SimHash
What it is
SimHash generates a compact hash (fingerprint) of a document such that documents with similar content have similar hashes. Unlike cryptographic hashing, SimHash preserves proximity in hash space, enabling fast approximate similarity via Hamming distance.
How it works
Algorithm:
- Extract ngrams or features from document
- For each feature, compute hash (e.g., SHA-1)
- Weight each hash bit: if feature is important, add/subtract from accumulator
- Final fingerprint: hash accumulator to bit string (sign of each bit position)
- Similarity: Hamming distance between fingerprints approximates cosine similarity
Result: k-bit hash where Hamming distance ≤ d correlates with cosine similarity threshold.

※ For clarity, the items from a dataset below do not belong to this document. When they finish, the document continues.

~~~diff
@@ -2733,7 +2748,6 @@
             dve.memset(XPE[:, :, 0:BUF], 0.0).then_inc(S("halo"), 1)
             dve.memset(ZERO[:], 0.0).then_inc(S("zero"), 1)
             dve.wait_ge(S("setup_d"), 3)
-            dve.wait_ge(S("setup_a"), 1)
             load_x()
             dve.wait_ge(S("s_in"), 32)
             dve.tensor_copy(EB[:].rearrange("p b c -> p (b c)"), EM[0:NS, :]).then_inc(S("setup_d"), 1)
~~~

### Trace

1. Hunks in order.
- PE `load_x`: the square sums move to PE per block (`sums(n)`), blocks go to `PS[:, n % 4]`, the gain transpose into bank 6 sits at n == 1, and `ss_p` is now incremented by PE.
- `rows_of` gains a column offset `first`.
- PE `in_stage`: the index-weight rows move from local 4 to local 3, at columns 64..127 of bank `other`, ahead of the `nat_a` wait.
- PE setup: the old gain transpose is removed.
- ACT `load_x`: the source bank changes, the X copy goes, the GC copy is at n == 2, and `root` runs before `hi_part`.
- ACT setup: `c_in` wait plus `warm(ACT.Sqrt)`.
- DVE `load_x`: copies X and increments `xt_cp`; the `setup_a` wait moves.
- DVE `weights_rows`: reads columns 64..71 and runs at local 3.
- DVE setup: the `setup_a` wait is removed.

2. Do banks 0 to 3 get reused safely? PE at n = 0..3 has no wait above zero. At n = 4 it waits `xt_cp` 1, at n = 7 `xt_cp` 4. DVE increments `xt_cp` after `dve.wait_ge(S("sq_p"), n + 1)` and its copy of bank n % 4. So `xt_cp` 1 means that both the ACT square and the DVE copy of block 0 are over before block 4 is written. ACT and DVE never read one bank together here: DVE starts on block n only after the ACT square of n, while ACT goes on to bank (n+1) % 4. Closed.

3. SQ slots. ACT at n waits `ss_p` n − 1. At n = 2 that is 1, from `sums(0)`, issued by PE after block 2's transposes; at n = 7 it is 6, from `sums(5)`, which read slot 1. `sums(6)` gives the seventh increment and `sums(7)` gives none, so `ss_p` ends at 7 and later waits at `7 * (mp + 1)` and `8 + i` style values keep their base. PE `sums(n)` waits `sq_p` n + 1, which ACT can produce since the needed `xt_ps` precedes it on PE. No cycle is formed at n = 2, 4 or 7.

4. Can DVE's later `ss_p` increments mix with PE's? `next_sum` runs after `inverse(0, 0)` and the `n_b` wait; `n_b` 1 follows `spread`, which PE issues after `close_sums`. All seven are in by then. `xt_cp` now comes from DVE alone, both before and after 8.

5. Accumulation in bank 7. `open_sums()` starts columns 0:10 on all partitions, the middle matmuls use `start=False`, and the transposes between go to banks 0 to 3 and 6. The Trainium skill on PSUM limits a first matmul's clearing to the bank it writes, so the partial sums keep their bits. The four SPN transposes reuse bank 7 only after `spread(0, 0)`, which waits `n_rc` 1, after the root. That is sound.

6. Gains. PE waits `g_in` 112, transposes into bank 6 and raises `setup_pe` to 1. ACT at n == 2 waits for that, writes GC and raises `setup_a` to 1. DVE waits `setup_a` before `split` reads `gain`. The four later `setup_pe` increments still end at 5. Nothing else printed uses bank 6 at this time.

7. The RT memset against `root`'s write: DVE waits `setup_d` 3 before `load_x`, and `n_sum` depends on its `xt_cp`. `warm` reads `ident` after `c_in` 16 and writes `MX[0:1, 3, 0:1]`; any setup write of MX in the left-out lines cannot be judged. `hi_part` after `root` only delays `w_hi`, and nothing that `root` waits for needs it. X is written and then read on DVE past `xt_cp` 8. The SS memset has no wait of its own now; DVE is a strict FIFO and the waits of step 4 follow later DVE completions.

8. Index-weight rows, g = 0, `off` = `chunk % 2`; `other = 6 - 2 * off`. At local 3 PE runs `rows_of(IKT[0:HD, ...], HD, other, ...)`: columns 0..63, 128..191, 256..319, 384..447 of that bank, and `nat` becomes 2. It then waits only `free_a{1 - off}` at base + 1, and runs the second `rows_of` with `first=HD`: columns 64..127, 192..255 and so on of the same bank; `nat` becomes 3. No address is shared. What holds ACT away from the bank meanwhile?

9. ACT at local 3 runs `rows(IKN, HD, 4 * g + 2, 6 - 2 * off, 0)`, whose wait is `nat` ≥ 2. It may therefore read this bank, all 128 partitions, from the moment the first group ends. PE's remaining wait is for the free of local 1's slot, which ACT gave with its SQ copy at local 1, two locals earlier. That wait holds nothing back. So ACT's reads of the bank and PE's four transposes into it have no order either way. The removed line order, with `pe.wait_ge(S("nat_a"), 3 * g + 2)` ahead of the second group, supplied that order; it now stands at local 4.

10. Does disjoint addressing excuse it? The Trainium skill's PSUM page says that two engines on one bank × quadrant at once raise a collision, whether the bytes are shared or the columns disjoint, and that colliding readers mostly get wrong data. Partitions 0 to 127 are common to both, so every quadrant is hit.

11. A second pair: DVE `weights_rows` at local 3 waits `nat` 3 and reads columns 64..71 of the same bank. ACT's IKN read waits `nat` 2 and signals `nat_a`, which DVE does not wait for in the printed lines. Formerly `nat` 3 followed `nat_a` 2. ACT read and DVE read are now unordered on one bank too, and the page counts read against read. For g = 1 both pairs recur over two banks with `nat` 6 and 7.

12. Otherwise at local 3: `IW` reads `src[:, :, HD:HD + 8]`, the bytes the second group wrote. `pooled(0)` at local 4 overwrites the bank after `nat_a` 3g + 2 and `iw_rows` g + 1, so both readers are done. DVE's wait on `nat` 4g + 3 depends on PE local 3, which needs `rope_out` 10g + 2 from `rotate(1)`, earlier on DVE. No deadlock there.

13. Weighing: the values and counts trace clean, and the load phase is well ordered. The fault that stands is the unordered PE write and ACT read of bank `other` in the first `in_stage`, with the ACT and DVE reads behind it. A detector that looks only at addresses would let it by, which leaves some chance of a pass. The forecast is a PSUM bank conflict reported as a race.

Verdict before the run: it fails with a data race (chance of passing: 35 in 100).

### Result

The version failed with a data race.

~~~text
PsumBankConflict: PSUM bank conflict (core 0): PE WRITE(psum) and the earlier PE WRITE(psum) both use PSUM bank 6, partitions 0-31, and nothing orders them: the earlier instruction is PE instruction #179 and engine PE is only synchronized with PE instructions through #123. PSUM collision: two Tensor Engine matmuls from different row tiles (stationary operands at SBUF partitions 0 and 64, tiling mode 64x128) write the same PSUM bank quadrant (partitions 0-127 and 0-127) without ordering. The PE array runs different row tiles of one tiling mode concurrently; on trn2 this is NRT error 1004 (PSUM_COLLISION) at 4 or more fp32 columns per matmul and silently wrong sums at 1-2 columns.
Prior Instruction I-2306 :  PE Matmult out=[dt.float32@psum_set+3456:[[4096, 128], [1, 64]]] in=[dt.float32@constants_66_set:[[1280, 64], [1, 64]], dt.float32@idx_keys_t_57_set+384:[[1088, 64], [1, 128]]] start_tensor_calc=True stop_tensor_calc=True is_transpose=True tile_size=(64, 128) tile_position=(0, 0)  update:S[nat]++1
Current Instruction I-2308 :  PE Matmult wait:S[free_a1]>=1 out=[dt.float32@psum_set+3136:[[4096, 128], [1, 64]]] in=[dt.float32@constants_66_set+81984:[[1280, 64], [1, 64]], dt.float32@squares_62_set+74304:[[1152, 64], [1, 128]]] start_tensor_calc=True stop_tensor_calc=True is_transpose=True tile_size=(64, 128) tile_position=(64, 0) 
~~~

[illustrate: Document feature extraction, hash bit accumulation, final fingerprint generation; show Hamming distance between two similar fingerprints]
Example
Document 1 features: ngrams {the, cat, sat, on, mat} Document 2 features: ngrams {the, cat, sat, on, mat, red} (95% overlap)
SimHashes differ in only 1-2 bits (out of 64), Hamming distance ≈ 2. Documents with 95% ngram overlap have small Hamming distance.
Variants and history
Developed at Google for near-duplicate detection in web search (Charikar, 2002). Efficient and effective for document deduplication at scale. Variants with different hash lengths and weighting schemes. Related to semantic hashing and learned similarity-preserving hashes.
When to use it
Near-duplicate document detection at billion-scale. Web crawling and search indexing. Efficient similarity threshold filtering: exact Hamming distance computation for candidate pruning. Fast approximate similarity check before expensive ranking. Balance fingerprint size (64-256 bits) for accuracy vs. speed.